Crestline, California

December 10, 1994

Dear Dick,

I wonder what I'd do if I were you.

Love,
Sylvère

PS: We decided we will leave you alone for the rest of the night.

They were delirious, ecstatic. Chris had wished so many times that she could reach inside Sylvère's head or heart and exorcize his unhappiness. On Saturday, December 10, they rested, blissful and exhausted, finally inhabiting the same space at the same time.

THE LONGEST SUNDAY IN THE WORLD

Crestline, California

December 11, 1994: Sunday morning

Dear Dick,

I guess it's been a case of
infatuation
. Funny I haven't thought to use that word before.

You are the fourth and a half person (Shake, the Good Yvonne, the Bad Yvonne and David B., the Jesuit) I've been infatuated with since living with Sylvère. Mostly this infatuation-energy is about wanting to know someone.

It's funny, with the two Yvonnes, the sex-infatuation part came after already knowing them quite well, adoring them and wanting to be with them in other ways. Whereas the sex-infatuations that're male (you, Shake, the priest) leap out of nowhere, based on not knowing them at all. As if sex could provide the missing clues. Can it? In the cases of the males it's like I felt some kind of hint of who that person was floating underneath the surface. Wanting sex to realize things I knew.

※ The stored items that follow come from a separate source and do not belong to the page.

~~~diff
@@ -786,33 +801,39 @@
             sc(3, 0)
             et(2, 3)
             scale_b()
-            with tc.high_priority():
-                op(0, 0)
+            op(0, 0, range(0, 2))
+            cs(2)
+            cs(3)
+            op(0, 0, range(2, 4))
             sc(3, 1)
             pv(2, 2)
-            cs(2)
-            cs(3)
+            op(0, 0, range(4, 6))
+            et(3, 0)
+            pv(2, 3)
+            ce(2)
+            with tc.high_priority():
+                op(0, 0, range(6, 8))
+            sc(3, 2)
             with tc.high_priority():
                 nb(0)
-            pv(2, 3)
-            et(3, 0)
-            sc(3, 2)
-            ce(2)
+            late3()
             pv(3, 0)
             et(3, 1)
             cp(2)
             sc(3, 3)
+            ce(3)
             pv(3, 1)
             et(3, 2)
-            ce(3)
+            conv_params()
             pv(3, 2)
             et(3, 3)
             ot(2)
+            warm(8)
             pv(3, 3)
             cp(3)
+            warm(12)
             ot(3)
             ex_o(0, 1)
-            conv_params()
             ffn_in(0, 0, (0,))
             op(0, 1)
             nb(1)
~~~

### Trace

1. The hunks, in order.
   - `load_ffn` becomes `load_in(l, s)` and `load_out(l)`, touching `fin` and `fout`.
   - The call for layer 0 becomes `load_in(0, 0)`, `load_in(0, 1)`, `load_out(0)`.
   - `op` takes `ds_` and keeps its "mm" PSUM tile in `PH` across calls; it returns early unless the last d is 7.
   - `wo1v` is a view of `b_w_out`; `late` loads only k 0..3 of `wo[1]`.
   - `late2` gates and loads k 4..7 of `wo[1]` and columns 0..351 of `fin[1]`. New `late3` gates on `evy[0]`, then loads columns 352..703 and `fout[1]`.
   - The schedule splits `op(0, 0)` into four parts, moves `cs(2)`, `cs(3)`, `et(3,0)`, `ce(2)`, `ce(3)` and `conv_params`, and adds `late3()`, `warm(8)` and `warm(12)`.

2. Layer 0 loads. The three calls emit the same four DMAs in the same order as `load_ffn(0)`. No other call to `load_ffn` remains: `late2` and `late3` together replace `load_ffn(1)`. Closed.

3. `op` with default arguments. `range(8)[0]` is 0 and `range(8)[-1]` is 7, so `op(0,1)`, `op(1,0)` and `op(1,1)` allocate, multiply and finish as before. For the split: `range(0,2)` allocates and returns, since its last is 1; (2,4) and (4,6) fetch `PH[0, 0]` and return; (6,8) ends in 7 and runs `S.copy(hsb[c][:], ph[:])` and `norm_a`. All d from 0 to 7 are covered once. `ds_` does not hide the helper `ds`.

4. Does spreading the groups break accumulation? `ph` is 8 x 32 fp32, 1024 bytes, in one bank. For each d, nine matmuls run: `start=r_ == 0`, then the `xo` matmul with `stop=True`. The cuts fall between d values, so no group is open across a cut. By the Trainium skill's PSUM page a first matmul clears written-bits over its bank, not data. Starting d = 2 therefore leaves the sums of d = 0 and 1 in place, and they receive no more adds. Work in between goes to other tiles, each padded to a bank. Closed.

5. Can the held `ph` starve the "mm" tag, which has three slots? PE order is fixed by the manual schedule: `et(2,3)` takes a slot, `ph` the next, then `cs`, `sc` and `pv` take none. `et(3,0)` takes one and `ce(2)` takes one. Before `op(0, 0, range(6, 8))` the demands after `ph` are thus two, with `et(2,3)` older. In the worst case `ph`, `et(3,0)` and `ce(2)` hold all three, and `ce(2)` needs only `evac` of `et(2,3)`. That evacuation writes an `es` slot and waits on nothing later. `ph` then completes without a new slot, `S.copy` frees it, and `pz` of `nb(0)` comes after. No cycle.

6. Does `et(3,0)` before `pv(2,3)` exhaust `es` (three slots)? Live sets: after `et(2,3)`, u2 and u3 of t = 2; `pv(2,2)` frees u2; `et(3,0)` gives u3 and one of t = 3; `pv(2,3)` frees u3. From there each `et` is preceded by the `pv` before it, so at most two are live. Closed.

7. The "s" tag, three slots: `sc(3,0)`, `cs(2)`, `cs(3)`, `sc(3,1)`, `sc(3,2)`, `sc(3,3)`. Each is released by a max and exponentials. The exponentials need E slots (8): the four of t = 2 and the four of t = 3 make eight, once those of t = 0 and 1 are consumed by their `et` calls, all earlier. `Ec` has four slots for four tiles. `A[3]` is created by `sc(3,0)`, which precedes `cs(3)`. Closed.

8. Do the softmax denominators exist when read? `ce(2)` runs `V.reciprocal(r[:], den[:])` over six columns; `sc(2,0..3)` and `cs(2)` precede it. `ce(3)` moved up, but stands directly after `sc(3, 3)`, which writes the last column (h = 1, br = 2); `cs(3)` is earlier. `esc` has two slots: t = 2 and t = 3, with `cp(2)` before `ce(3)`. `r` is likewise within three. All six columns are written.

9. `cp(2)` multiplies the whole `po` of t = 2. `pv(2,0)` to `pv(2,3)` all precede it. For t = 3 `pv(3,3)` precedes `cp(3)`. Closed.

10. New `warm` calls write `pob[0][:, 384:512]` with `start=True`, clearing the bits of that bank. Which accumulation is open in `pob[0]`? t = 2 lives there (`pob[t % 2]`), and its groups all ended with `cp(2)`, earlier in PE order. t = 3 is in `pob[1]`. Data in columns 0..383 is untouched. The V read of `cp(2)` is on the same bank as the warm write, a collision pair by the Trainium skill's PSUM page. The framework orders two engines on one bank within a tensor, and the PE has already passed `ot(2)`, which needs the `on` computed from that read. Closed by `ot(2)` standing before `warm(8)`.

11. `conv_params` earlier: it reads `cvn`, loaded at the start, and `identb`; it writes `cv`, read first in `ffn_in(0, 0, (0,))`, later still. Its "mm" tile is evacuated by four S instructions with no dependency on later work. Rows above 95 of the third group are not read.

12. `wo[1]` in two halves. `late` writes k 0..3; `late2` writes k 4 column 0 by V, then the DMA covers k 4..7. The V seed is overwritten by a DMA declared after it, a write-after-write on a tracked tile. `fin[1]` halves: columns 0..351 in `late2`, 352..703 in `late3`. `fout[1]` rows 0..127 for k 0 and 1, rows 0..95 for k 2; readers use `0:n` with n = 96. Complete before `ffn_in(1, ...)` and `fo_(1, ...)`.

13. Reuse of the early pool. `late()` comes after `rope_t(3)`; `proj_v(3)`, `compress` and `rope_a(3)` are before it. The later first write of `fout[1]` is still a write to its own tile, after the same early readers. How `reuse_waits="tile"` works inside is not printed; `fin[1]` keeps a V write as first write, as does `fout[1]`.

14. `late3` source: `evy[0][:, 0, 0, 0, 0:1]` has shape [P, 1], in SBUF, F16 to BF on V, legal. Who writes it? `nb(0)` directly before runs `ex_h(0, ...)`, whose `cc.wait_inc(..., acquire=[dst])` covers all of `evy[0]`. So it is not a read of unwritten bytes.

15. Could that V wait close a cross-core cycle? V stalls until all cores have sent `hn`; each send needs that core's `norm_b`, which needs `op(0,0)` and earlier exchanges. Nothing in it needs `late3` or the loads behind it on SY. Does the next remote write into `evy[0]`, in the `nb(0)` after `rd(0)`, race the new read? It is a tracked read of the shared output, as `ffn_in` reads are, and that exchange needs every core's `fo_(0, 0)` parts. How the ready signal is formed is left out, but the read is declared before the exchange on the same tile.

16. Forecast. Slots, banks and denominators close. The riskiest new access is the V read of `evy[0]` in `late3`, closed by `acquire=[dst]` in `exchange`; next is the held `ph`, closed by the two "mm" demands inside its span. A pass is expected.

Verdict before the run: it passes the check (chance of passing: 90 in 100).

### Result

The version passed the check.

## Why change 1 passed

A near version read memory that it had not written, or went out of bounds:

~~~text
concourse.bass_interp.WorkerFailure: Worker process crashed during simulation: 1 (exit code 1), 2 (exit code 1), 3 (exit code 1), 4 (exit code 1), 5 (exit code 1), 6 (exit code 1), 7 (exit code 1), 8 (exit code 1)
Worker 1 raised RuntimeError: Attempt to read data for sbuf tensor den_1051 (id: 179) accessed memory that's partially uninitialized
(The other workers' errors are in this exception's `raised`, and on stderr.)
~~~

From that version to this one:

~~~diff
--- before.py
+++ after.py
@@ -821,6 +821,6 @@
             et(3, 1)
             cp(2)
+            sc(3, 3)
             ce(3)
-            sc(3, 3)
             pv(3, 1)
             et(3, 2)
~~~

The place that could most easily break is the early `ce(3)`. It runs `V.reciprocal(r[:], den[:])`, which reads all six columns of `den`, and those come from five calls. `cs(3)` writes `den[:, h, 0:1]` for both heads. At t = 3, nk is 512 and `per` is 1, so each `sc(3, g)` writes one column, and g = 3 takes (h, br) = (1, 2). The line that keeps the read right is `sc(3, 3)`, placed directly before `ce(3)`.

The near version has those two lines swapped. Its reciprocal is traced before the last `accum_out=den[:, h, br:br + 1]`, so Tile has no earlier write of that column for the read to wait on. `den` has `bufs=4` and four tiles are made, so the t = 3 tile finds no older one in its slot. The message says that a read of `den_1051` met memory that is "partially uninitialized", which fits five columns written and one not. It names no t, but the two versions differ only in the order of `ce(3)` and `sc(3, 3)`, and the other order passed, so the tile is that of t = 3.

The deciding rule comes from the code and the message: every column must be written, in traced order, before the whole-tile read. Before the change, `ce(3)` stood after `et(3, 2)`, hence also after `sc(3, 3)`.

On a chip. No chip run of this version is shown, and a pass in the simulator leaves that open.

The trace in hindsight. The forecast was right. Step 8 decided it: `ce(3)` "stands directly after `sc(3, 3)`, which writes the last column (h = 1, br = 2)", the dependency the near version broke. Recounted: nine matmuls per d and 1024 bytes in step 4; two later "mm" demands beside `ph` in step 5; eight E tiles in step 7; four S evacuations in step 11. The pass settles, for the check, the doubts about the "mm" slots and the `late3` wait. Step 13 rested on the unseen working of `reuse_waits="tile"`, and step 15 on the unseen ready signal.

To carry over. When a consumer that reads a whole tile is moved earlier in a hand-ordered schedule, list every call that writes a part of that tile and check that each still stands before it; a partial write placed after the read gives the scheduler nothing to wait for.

Before I got together with Sylvère I'd usually get dumped by guys as soon as they found someone else more feminine or bovine. “She's not like you,” they'd say. “She is a truly nice girl.” And it hurt 'cause what turned me on in sex was believing that they knew me, that I'd found somebody to understand. But now that I've become a hag, i.e., accepted all the contradictions of my life, there's nothing left to know. The only thing that moves me now is moving, finding out about another person (you).

I know how lame these letters are. Still, I wanted to use the last few hours before your call to tell you how I feel,

Love,
Chris

Crestline, California

December 11, 1994

Dear Dick,

We're under the gun now. In a few hours you might blow our whole story into shreds and reveal it for what it is: a strange perverse machine to get to know you, Dick. Oh Dick, what am I doing here? How did I ever get into this strange, embarrassing situation, telling you on the phone about my wife's infatuation with you? (I'm calling her my “wife,” a word I never use, to emphasize the depth of our depravity…)

Would Chris have fallen in love with you if I hadn't been there to make it so embarrassing? Is knowledge a desperate form of acceptance? Or does acceptance transcend itself in knowledge to reach more interesting ground? “Knowledge” is supposed to be my concern…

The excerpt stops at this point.